One of the most important issues with a “Scexit” would be apportioning its debt. As debt and liabilities are currently under a unified UK government balance sheet, Scotland is responsible for a portion of this. Exactly how much though? This would be up for debate.

The Scottish government does not want to take any of the UK’s existing debt onto its own books but says it would agree to service a share of the national debt via an annual “solidarity” payment. This was agreed to before the first referendum in 2014 but given the historic government borrowing to pay for the COVID-19 response and the energy price support packages, this stance could change. The terms of such an agreement could be a huge sticking point and could lead to negotiations being gridlocked. 

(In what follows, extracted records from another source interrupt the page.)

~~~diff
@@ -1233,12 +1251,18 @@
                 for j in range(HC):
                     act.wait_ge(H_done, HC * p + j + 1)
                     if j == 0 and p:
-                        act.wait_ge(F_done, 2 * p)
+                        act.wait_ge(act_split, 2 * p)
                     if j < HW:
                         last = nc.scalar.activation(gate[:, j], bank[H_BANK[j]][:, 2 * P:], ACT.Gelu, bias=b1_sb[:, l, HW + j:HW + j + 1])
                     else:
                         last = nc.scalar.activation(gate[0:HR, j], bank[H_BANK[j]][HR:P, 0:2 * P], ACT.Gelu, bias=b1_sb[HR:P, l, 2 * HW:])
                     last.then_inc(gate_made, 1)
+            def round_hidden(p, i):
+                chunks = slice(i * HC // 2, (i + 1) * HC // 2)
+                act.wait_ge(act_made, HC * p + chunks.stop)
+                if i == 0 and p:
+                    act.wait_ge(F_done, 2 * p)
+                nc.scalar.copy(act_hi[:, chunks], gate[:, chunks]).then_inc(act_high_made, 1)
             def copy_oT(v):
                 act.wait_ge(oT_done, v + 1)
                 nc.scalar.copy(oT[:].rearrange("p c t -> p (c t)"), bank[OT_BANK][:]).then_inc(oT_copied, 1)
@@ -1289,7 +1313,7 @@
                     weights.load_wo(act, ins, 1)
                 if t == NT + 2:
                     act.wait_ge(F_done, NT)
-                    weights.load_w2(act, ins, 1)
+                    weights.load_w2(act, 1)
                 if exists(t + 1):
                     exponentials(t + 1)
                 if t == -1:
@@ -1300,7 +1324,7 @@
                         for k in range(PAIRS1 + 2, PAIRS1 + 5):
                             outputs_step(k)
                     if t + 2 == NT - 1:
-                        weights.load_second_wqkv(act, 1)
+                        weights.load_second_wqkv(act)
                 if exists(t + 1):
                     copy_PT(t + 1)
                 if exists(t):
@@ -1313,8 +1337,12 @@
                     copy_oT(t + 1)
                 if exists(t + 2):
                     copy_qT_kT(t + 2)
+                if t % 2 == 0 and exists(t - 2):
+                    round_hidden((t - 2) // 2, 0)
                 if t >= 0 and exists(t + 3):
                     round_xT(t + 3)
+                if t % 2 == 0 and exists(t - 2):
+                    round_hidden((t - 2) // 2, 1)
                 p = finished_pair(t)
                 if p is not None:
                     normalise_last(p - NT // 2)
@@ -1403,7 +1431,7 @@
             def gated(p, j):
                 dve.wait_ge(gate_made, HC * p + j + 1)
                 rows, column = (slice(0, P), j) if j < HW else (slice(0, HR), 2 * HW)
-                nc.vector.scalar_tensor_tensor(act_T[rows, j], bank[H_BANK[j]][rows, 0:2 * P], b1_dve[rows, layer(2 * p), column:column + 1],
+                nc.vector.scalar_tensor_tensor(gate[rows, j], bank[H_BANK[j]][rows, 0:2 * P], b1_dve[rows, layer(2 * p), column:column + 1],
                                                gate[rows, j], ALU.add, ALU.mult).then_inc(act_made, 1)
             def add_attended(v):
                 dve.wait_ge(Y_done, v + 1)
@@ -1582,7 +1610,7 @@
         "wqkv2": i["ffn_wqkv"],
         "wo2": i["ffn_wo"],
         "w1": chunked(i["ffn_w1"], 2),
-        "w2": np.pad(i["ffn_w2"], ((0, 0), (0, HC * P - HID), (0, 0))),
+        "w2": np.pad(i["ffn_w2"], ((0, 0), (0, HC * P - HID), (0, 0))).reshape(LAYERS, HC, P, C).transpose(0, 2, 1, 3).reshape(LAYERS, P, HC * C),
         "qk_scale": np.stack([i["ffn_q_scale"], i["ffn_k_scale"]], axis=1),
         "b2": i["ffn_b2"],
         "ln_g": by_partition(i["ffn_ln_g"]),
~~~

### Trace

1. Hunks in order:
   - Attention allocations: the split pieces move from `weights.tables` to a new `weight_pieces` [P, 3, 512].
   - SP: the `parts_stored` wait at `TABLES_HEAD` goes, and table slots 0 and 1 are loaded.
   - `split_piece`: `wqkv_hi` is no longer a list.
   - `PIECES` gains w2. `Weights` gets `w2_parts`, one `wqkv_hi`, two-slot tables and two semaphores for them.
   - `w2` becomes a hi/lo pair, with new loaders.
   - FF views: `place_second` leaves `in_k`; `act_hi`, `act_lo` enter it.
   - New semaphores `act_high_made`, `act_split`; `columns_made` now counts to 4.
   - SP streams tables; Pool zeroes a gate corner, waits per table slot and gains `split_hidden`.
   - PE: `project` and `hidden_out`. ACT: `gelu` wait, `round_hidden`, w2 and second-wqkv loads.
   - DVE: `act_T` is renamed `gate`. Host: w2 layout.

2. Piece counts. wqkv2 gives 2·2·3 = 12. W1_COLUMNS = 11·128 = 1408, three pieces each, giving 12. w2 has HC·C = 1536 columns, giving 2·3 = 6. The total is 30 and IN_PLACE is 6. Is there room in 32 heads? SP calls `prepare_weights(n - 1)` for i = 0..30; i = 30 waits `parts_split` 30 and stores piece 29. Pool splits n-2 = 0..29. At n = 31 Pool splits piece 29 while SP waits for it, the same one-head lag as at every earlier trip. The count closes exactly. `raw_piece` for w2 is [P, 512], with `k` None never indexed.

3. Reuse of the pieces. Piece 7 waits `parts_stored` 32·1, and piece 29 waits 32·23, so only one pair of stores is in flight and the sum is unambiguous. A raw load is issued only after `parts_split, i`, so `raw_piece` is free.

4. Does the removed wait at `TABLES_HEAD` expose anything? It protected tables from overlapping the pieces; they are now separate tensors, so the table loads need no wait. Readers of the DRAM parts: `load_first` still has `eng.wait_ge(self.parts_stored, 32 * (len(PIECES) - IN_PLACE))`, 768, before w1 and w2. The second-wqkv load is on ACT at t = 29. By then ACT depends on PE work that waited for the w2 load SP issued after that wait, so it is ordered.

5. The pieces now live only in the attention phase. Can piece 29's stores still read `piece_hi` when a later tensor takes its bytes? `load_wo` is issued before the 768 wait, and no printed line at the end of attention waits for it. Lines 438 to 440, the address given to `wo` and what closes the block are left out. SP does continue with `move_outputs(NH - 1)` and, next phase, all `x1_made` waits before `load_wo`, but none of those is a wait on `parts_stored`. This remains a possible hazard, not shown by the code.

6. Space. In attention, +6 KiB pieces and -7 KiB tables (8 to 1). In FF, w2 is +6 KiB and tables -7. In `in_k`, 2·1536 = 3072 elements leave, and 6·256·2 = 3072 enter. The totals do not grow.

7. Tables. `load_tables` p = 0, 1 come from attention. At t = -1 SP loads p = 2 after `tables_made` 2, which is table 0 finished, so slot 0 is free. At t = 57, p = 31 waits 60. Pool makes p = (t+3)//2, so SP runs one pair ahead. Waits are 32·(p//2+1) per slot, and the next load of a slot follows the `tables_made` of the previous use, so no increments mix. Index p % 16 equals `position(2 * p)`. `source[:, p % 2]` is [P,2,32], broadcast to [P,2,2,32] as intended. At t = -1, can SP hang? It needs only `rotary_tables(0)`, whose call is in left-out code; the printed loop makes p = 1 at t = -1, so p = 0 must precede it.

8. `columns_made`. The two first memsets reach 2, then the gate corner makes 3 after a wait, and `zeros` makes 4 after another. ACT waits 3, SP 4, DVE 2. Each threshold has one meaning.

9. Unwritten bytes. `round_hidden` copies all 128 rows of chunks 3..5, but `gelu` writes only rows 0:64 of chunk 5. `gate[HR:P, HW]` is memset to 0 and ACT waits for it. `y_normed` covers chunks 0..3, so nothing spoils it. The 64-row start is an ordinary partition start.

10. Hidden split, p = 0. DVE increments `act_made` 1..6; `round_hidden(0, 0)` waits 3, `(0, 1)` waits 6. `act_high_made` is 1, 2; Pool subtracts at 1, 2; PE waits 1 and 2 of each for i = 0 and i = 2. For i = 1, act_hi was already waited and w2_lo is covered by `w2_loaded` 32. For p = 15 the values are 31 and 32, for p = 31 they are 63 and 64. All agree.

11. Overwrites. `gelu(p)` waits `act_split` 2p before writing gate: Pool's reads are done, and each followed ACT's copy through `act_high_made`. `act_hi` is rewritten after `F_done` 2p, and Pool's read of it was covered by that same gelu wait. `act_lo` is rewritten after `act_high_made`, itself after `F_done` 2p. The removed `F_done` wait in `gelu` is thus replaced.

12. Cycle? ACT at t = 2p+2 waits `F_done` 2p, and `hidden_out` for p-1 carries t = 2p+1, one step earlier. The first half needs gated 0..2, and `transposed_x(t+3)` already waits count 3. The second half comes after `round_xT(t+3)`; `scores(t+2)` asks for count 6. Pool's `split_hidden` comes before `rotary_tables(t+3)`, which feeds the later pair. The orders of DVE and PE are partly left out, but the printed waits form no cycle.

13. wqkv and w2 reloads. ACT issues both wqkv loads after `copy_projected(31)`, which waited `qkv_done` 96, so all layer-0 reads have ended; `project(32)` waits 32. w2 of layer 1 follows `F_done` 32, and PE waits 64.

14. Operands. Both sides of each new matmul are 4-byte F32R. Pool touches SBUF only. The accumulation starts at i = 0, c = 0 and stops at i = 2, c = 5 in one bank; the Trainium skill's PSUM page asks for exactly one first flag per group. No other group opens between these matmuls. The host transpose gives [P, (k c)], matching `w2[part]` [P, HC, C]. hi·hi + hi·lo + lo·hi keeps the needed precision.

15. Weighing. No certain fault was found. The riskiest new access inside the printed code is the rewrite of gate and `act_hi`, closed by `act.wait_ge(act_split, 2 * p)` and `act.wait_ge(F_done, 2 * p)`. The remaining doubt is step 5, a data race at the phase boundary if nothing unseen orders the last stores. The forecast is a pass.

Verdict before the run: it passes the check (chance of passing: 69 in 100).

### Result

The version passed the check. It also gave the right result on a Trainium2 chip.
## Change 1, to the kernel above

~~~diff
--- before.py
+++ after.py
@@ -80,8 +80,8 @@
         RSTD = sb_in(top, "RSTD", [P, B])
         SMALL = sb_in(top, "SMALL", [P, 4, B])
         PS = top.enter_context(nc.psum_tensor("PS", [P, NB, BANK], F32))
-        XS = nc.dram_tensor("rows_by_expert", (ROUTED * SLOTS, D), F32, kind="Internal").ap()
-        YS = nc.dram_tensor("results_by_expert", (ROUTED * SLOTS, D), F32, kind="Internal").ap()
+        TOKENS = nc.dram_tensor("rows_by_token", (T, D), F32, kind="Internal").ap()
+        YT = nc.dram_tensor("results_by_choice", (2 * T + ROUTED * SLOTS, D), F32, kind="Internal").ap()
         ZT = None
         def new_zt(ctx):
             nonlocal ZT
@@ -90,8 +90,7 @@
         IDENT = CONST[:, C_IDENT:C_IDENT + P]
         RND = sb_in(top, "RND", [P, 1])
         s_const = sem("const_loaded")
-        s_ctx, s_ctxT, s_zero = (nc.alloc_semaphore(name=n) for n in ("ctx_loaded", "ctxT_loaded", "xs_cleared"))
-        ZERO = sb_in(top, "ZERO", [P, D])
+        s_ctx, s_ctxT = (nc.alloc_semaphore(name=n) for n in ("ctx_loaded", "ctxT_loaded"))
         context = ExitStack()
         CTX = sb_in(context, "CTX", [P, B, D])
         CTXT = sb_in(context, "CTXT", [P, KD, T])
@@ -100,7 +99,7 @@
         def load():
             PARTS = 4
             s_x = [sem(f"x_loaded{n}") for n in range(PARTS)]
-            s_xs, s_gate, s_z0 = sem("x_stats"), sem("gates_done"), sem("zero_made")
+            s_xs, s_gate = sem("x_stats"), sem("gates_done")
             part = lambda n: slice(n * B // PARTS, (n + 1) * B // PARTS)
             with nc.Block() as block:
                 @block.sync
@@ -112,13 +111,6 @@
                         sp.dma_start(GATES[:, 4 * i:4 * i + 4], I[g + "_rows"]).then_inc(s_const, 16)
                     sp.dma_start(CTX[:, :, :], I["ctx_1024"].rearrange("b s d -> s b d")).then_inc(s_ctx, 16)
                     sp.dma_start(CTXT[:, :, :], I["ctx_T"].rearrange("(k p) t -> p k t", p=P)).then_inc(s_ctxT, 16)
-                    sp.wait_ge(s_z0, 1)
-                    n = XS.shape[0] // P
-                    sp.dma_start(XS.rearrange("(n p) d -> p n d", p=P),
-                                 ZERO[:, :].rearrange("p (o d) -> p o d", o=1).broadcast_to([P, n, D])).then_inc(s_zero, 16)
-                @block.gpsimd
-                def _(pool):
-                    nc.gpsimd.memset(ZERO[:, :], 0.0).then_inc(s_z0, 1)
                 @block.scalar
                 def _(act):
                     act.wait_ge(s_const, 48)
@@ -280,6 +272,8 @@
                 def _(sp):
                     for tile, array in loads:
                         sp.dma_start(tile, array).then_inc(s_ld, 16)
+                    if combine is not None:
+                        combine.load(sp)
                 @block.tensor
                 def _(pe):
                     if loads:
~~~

There is also the issue of Scotland’s budget deficit. Scotland spent £36.3bn more than it raised in tax revenues in 2020-21. The budget deficit is currently buffered by the UK union.  An independent Scotland would be forced to balance the books, and this could result in significant cuts to public services. 

Conclusion

Based on the plans for independence, there are very limited economic benefits of leaving the United Kingdom. Scotland would lose its influence at the top of the global economic stage and lose key economic support from the union. The creation of a new currency could also prove challenging. The division of assets and liabilities upon leaving the union is a minefield that could leave Scotland significantly poorer. The strongest arguments for independence are political ones. An independent Scotland would have full autonomy over its leadership and policy. This could see it create a society driven by its own people, freed from the proverbial shackles of Westminster. The SNP has undoubtedly been dealt a severe blow by the recent court ruling. Their chances of securing backing from the government in Westminster to proceed with another independence referendum are slim. It appears unlikely in the near future that the SNP’s plans will come to fruition.